El “Gloria al Bravo Pueblo” es una patraña descomunal porque el pueblo como tal nunca se definió durante la contienda a favor de uno de los bandos enfrentados. Nunca simpatizó con los aristócratas mantuanos porque eran sus más directos opresores dentro de un sistema de castas inamovible y con una economía agraria y esclavista. En cambio, con relación al Rey y el entramado monárquico, vivían una especie de servidumbre feliz bajo la fuerza de la costumbre y los preceptos religiosos católicos que reforzaban la idea de una jerarquía terrenal oprobiosa a cambio de la esperanza de un paraíso salvador después de la muerte. Es más, en 1812 nos encontramos a los blancos canarios acaudillados por Monteverde, un jefe militar de esa misma nacionalidad, destruyendo los cimientos de la Primera Republica surgida luego del 5 de julio de 1811. Y a un José Tomás Boves, de origen asturiano, acaudillando a pardos y llaneros, el grueso de la población colonial lo que en ese entonces se denominaba despectivamente como la “multitud promiscual”, haciendo trizas la Segunda República creada por Bolívar y Mariño en el año 1813. Con esto queremos afirmar que los sectores populares prefirieron acompañar las banderas del rey, del partido realista, antes que el partido de los republicanos.

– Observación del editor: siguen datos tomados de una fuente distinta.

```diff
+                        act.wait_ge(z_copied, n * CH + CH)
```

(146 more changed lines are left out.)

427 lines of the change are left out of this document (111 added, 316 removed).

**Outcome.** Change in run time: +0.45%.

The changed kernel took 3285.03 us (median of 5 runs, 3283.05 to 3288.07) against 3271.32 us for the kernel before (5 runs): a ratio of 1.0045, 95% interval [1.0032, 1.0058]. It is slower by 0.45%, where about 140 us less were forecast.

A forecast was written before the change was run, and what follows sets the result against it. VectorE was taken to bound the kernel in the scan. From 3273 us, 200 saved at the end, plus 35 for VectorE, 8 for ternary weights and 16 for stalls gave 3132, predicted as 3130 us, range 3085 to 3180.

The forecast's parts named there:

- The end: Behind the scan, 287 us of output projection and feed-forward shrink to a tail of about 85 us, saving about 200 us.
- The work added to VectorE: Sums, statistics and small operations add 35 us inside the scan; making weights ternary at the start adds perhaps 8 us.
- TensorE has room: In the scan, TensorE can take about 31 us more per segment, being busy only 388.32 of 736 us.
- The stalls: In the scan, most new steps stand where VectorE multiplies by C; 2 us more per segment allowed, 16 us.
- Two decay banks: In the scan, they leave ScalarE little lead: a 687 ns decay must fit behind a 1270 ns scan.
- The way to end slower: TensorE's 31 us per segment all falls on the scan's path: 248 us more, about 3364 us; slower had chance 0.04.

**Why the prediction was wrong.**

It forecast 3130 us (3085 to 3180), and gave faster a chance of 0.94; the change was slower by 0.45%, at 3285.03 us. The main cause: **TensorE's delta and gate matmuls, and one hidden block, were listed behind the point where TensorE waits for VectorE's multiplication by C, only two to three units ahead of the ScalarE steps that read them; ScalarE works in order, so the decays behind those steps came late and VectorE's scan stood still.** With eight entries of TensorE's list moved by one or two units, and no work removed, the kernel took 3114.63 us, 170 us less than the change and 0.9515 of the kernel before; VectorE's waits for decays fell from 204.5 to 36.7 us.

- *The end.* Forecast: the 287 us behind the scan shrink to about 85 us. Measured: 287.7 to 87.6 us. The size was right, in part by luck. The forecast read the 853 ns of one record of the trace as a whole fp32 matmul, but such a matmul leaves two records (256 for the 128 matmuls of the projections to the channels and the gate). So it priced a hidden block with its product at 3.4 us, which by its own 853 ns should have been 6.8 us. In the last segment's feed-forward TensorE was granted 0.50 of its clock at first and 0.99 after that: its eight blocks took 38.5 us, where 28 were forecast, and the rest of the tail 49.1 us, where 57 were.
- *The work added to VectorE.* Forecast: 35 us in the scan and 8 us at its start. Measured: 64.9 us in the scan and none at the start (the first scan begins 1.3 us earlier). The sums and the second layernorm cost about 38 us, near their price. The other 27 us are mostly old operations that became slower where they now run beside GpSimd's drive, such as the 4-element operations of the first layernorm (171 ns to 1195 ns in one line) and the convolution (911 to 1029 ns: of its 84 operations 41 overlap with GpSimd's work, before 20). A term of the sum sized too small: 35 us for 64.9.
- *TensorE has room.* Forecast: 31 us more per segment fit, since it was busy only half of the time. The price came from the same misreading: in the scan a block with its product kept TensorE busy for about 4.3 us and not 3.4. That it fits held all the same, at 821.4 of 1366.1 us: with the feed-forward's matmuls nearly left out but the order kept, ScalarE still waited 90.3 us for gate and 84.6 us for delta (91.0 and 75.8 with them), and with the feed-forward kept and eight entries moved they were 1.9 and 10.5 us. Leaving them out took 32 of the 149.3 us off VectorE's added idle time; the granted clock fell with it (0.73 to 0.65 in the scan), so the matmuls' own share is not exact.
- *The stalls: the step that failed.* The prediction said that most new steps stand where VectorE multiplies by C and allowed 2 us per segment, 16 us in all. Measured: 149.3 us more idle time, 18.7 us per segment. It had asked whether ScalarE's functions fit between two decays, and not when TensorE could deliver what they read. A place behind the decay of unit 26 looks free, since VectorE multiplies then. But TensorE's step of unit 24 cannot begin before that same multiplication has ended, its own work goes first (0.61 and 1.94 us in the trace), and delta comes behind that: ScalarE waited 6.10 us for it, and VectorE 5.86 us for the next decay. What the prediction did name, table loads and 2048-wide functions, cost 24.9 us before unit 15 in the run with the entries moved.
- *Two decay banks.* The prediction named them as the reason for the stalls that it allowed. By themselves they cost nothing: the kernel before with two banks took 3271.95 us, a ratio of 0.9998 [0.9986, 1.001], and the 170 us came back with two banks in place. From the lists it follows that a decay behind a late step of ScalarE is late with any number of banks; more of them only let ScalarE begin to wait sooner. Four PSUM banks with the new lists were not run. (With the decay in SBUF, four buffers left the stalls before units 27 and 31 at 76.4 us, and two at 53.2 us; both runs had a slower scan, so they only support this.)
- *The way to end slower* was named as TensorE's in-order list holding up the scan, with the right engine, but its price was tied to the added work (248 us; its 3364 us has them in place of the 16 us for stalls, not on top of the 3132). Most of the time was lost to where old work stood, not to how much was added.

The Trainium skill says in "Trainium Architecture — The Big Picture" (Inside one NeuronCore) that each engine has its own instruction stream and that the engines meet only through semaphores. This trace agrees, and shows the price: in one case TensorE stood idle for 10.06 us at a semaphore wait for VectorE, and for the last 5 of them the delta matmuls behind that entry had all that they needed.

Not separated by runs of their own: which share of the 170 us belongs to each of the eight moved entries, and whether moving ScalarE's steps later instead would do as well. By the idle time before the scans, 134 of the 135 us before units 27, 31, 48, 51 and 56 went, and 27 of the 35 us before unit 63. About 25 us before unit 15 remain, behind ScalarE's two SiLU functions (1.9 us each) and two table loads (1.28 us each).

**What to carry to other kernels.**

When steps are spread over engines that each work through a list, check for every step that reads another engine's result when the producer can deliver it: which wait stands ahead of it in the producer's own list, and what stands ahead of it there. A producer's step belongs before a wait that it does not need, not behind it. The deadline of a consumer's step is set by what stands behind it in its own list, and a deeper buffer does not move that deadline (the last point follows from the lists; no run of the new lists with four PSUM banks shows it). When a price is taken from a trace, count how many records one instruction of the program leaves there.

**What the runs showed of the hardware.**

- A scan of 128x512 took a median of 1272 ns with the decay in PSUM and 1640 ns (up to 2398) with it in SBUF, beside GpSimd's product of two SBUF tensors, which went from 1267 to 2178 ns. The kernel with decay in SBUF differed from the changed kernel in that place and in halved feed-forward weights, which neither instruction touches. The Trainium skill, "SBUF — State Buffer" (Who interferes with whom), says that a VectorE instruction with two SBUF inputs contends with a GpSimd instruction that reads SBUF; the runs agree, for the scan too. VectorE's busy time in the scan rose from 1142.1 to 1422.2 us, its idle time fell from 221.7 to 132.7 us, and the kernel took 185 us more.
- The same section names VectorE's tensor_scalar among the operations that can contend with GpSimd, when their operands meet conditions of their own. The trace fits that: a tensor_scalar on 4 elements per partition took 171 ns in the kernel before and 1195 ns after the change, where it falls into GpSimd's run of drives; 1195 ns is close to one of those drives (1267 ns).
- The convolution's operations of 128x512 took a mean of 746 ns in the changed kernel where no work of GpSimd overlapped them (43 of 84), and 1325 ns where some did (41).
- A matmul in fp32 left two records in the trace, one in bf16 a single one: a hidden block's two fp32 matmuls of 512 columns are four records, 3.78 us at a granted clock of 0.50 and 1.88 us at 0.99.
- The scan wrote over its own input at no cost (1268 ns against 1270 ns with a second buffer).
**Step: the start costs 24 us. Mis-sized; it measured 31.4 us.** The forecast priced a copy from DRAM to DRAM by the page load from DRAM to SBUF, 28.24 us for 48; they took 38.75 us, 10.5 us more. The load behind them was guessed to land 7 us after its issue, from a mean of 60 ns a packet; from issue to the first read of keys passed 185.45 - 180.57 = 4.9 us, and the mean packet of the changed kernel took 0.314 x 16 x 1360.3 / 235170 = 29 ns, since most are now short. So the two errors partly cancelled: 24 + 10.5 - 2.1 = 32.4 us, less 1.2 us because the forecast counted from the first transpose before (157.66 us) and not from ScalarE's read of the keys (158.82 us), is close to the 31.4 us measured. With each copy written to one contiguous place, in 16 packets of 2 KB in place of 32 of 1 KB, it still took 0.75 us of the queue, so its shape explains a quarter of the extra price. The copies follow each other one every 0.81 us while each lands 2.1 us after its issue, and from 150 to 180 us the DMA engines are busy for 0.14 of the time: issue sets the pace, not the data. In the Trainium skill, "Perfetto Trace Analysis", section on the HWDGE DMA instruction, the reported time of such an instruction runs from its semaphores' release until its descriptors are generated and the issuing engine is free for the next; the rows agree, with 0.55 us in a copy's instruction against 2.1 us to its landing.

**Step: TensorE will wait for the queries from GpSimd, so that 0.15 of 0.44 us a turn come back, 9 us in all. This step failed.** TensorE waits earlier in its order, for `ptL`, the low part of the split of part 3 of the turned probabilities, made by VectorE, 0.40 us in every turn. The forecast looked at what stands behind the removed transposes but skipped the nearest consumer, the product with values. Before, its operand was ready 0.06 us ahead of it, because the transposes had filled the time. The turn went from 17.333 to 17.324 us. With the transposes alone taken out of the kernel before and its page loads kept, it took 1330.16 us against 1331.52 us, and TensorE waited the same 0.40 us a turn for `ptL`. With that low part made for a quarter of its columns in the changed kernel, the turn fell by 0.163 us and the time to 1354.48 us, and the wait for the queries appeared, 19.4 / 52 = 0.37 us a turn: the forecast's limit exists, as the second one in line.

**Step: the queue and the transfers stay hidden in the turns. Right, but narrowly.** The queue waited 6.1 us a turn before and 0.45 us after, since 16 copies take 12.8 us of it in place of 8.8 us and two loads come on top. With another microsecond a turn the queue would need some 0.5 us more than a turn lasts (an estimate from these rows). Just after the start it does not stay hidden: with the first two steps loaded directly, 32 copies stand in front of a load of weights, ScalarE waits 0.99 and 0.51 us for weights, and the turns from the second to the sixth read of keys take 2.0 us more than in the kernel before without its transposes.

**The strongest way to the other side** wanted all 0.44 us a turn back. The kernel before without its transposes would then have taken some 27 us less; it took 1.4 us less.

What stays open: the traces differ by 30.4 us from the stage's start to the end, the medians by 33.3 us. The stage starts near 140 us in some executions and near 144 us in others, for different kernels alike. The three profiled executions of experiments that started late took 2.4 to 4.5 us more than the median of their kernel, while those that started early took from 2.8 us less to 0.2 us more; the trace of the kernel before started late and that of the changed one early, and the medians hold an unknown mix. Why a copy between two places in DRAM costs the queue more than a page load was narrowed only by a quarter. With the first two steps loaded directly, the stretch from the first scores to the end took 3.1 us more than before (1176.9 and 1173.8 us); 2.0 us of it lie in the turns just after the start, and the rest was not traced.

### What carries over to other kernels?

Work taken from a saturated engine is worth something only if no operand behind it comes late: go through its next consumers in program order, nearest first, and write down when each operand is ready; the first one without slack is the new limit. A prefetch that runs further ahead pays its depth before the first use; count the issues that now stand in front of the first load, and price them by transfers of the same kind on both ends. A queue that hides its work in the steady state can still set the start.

No obstante, sigue siendo un tema virgen el comportamiento de los sectores populares en la Independencia porque lo que ha prevalecido es el mito y la elaboración ideológica de un igualitarismo legalista negado mil veces en la realidad luego del triunfo militar en 1830. El mito Bolívar (1842) encubre y oscurece todo éste periodo.
Mientras se exalta el imaginario de una gesta popular que en la realidad histórica nunca existió, por otro lado, se omiten los testimonios de los defensores de la causa del rey. El silencio que la historia oficial, nacional y patria impuso a los protagonistas blancos de la elite realista que perdieron en la Independencia merece ser rescatados para ampliar el conocimiento de éste tema cautivo.
La nueva nacionalidad decidió reemplazar el pasado hispánico por otro de naturaleza republicano borrando cualquier antecedente criminal que lo delate. Todavía sigue produciendo escozor en nuestros textos muy patrióticos el “incomprensible” alineamiento de los sectores populares (pardos, llaneros y canarios) acompañando las banderas del rey en los años 1812 y 1814. Haciendo la salvedad que los mismos juntistas caraqueños integrantes de la aristocracia mantuana, los llamados blancos criollos, actuaron el 19 de abril de 1810 identificándose con el rey Fernando VII. ¿Cómo entender estos comportamientos políticos paradójicos? Pues muy sencillo: redescubriendo una historia de la independencia sobre supuestos más completos y plurales reconociendo a todos sus actores tanto los que ganaron como los que perdieron. Para quienes abrazaron el partido realista, la Monarquía era la patria. Un “mundo feliz” bajo coordenadas muy distintas a las de una nueva era surgida luego de la Ilustración y la Revolución Francesa.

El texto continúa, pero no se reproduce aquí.